*** Opening Material shown ***
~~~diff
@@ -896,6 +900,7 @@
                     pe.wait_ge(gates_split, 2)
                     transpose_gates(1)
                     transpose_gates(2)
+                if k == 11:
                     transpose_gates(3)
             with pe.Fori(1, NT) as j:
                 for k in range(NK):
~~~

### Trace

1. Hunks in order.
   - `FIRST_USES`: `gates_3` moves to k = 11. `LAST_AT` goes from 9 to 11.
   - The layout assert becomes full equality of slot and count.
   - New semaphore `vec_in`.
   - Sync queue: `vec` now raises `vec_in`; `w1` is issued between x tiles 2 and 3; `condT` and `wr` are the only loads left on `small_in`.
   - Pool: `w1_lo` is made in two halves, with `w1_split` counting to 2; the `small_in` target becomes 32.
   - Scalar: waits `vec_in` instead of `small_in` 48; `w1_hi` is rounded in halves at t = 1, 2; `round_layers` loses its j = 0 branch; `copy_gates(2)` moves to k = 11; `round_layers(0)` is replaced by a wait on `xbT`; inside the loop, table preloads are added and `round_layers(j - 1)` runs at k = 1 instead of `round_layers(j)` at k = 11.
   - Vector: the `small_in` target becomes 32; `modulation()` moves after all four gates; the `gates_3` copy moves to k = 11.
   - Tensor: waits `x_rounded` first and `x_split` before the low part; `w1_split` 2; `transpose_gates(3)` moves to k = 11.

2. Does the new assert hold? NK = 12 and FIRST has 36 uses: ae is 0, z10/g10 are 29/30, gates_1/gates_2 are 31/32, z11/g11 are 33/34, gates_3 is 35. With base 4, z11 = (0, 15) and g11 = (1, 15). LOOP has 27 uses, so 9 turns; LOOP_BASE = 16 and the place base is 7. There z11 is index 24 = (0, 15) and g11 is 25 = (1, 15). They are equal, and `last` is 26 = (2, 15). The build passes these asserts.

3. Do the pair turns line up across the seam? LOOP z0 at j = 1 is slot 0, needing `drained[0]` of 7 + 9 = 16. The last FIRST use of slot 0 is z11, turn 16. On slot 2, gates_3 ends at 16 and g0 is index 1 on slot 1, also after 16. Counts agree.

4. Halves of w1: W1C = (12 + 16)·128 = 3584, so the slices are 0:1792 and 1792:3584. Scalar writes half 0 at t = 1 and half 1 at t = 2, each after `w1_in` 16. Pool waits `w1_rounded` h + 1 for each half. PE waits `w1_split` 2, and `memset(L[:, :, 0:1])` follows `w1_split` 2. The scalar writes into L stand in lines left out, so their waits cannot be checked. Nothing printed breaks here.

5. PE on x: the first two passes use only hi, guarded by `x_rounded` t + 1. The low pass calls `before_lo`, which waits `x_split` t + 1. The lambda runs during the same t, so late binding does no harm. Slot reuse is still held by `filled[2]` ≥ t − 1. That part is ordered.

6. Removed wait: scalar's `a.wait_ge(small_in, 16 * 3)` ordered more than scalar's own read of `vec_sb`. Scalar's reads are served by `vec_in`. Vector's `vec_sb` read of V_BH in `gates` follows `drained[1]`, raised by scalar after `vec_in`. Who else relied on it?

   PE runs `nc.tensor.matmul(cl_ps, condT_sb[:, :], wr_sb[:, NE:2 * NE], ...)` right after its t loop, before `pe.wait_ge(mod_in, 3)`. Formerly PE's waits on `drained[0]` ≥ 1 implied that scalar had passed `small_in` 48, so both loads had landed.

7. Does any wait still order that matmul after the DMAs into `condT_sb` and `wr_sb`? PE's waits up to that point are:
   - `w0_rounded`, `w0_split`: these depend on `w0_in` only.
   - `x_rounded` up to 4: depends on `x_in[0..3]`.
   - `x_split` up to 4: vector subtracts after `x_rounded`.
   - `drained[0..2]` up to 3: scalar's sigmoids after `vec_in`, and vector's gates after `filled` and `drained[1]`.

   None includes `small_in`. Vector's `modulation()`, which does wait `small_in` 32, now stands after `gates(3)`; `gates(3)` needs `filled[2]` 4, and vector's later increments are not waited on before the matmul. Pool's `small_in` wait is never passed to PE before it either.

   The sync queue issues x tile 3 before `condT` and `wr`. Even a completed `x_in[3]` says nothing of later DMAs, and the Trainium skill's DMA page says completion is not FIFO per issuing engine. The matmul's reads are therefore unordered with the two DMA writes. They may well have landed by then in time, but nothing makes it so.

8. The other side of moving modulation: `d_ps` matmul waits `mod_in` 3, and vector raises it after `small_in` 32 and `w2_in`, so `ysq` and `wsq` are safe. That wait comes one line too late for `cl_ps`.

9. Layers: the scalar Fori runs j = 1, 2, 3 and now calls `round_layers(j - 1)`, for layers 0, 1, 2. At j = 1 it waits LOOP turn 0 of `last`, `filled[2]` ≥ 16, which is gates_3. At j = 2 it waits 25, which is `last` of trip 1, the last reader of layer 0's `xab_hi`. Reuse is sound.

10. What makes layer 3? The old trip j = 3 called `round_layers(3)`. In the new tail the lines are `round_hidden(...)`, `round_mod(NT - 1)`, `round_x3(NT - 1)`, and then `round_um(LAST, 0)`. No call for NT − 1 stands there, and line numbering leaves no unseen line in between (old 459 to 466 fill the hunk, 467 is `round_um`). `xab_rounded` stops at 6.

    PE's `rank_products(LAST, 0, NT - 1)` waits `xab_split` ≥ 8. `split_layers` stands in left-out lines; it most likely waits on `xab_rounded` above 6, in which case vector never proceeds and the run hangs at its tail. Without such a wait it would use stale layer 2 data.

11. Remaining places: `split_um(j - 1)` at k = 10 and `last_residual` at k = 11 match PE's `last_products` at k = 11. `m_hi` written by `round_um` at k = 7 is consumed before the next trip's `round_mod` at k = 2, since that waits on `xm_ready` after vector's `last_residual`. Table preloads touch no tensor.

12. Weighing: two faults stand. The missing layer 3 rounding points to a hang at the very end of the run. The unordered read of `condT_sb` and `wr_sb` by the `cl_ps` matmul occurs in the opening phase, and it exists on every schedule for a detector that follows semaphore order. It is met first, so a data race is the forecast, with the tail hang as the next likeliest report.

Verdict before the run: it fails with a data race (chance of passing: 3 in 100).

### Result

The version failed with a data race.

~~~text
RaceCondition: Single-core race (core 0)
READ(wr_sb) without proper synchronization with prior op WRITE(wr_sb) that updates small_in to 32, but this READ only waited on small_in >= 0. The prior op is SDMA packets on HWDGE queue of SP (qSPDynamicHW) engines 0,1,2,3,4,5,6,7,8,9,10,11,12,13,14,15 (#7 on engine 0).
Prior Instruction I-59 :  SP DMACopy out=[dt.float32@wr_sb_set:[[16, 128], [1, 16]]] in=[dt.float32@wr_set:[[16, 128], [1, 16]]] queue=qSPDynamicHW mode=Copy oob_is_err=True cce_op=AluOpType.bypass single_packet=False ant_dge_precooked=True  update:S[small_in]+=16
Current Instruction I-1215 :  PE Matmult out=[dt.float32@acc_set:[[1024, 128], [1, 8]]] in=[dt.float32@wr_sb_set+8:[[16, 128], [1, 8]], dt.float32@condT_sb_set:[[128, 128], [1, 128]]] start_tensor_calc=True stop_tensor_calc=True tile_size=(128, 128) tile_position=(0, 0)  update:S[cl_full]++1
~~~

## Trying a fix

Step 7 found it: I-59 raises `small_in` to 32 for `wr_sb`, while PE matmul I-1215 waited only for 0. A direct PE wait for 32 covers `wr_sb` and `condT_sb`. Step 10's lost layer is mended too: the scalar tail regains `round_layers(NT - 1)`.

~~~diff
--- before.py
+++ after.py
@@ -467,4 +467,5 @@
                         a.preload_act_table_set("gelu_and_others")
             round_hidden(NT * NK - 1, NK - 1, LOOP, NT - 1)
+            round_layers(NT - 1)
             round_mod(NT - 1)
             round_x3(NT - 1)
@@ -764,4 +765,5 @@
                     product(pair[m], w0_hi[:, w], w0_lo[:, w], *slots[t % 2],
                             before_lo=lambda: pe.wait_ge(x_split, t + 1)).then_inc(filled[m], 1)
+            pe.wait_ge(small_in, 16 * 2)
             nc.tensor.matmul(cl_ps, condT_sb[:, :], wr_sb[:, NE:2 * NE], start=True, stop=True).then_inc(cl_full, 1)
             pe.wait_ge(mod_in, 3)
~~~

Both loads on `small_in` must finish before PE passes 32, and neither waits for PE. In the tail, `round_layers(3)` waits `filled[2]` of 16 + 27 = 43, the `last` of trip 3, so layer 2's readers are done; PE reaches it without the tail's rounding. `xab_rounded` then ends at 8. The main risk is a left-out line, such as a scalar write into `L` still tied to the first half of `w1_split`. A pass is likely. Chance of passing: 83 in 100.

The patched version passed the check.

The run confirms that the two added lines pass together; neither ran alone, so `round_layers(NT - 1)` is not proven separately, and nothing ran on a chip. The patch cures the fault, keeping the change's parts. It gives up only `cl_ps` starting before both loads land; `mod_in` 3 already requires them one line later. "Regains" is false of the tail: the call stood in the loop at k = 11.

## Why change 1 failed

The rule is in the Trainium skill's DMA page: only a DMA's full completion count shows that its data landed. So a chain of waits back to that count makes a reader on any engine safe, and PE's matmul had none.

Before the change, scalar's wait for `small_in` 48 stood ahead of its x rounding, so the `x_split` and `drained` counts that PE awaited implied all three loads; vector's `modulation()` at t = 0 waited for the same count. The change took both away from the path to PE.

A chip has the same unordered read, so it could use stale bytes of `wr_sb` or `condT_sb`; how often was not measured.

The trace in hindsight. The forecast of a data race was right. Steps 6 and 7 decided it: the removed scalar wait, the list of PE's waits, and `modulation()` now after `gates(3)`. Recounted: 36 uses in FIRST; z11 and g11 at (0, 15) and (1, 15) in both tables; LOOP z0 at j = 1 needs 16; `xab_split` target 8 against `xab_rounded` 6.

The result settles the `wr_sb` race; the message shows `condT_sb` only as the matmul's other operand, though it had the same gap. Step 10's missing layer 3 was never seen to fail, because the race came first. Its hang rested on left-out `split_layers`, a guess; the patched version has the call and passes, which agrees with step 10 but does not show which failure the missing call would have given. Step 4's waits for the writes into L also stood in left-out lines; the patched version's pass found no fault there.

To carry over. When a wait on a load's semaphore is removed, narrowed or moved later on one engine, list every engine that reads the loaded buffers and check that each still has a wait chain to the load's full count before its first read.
*** Closing Material shown ***
- [Exercise aim] Scan the records above for the word "between". Copy each line that has it.

- [Exercise response]
   - Sync queue: `vec` now raises `vec_in`; `w1` is issued between x tiles 2 and 3; `condT` and `wr` are the only loads left on `small_in`.
10. What makes layer 3? The old trip j = 3 called `round_layers(3)`. In the new tail the lines are `round_hidden(...)`, `round_mod(NT - 1)`, `round_x3(NT - 1)`, and then `round_um(LAST, 0)`. No call for NT − 1 stands there, and line numbering leaves no unseen line in between (old 459 to 466 fill the hunk, 467 is `round_um`). `xab_rounded` stops at 6.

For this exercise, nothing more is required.